Darcy joined him, hoisting herself onto the wide stone fence and gazing at the dilapidated building. "It's old and out of place," she finished. "Is it what you felt when you got here?"
Steve glanced back at the skyscrapers behind them. "Yeah," he said. "I felt like there wasn't any place for me. I didn't fit in, didn't have a purpose."
"I'm supposed to be here," Darcy told him, taking a huge drink of water. "But I left my heart back there."
Steve was silent. He just watched her, waiting.
"I looked for her. For weeks. I searched every database I could think of, but she wasn't anywhere. I was so frustrated... it seemed like none of that stuff Peggy gave me helped. There were a stack of half-written letters, but none of them had an address. But the last one..." Darcy didn't try to stop her tears. "Angie wrote it the day I was born."
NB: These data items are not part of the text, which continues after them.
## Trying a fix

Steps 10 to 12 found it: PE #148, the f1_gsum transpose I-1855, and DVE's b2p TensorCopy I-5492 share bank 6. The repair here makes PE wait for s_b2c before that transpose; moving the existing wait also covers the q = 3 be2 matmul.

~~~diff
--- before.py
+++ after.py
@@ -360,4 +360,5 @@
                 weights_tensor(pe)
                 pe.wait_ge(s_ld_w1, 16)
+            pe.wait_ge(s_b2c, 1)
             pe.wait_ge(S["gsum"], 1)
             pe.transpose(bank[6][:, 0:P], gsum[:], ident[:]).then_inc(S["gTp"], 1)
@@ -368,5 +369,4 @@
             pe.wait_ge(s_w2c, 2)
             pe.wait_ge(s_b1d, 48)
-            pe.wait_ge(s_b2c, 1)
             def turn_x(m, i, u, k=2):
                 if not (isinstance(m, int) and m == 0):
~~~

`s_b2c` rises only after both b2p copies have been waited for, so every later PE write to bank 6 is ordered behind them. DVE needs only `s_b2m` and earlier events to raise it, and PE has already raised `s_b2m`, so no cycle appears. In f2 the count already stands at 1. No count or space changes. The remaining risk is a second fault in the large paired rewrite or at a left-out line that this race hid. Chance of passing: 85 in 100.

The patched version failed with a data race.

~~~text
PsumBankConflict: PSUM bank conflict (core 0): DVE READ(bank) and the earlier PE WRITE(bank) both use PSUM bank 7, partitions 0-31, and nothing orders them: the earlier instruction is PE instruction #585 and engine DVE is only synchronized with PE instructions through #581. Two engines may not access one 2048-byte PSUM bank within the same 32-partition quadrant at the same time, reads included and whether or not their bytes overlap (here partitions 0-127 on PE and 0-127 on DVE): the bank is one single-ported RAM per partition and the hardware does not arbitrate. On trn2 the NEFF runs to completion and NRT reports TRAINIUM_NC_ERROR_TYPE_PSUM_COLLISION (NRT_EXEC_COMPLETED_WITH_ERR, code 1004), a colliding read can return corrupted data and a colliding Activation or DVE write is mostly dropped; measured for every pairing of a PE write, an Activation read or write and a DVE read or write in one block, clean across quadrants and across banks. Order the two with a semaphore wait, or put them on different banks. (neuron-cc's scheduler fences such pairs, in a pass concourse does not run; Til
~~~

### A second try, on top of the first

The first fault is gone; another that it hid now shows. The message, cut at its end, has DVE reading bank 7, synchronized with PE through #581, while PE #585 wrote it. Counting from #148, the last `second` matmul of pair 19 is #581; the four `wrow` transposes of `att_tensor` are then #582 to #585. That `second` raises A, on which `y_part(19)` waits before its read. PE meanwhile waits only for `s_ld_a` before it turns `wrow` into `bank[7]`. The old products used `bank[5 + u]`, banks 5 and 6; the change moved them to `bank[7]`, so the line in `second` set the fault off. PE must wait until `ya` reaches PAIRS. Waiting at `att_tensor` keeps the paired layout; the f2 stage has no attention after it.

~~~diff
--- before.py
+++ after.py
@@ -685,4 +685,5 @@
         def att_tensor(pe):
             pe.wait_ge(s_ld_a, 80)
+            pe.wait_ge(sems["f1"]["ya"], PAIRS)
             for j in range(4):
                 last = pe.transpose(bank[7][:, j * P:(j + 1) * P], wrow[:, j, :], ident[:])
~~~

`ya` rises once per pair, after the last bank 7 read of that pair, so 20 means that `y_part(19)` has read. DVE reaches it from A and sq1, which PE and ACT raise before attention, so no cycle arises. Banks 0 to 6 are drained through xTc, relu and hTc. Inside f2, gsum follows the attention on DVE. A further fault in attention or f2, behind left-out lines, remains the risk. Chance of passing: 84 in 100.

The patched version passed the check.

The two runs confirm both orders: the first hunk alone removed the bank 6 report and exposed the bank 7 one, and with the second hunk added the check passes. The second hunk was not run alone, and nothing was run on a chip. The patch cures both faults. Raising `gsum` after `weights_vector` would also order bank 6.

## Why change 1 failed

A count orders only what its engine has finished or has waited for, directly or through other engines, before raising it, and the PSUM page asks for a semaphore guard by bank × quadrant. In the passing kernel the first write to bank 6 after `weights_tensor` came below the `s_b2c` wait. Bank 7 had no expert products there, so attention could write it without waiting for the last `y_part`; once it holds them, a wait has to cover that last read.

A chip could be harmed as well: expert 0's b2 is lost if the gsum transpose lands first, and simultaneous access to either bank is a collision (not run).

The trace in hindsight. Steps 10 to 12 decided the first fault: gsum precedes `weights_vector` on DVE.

Anybody else would have been impatient, asking her questions or trying to say something comforting. Steve just waited.
"It had everything I needed to find out exactly where she is."
Steve put his arm around her and squeezed her shoulders, encouraging her to continue.
"She never got to be on Broadway, but she had a small part in a movie once. The dazzling lights of Hollywood. I couldn't find her because she used a stage name, 'Dorothy Wilkerson.'" Darcy shoved the tears off of her cheeks. "She said they called her 'DD' on set."
"Darcy..." Steve murmured.
"She moved up to Portland not too long after that and was the heart and soul of a local theater; she had her cousins' kids over in the summer to help them with their acting, and loved saving all the newspaper articles about the kids she mentored who went off to great things on the stage and screen." Darcy looked down at her hands. She played with the cap of her water bottle, popping it open and snapping it shut.
"Do you want to go see her?" Steve asked quietly.
Darcy shook her head. "She's gone. I found her obituary. Breast cancer. 1997."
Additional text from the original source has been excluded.